Collected data entries:

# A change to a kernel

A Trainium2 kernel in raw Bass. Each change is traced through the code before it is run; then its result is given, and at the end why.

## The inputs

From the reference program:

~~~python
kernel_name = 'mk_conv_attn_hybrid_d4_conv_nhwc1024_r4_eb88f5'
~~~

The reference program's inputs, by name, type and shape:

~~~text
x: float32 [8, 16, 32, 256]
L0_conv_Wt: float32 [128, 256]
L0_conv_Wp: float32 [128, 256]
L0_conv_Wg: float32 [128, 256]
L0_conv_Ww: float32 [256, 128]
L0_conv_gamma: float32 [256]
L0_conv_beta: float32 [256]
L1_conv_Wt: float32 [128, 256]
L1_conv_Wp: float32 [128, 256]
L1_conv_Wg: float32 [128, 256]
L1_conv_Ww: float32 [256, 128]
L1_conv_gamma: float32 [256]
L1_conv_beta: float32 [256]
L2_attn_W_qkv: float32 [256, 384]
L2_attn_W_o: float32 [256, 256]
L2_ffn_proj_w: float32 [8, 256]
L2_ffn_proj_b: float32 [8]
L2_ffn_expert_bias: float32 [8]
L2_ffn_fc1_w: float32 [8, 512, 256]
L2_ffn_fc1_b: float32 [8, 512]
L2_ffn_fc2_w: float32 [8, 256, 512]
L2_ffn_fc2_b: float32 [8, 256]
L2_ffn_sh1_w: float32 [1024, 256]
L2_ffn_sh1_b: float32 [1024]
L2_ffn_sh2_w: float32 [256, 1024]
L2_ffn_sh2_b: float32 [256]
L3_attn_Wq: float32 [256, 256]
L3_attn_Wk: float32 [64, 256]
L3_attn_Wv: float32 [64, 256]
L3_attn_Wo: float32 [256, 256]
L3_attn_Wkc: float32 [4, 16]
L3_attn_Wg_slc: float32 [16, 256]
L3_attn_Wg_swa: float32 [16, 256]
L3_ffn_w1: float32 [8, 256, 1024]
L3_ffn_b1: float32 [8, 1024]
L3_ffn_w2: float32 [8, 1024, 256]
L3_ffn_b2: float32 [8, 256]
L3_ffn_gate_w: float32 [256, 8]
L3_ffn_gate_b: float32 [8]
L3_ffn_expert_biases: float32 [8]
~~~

Exercise brief>
The response must consist solely of the lines from the first line of the entries through the line containing "L1_conv_beta: float32 [256]", repeated exactly.

Output for this task>
# A change to a kernel

A Trainium2 kernel in raw Bass. Each change is traced through the code before it is run; then its result is given, and at the end why.

## The inputs

From the reference program:

~~~python
kernel_name = 'mk_conv_attn_hybrid_d4_conv_nhwc1024_r4_eb88f5'
~~~

The reference program's inputs, by name, type and shape:

~~~text
x: float32 [8, 16, 32, 256]
L0_conv_Wt: float32 [128, 256]
L0_conv_Wp: float32 [128, 256]
L0_conv_Wg: float32 [128, 256]
L0_conv_Ww: float32 [256, 128]
L0_conv_gamma: float32 [256]
L0_conv_beta: float32 [256]
L1_conv_Wt: float32 [128, 256]
L1_conv_Wp: float32 [128, 256]
L1_conv_Wg: float32 [128, 256]
L1_conv_Ww: float32 [256, 128]
L1_conv_gamma: float32 [256]
L1_conv_beta: float32 [256]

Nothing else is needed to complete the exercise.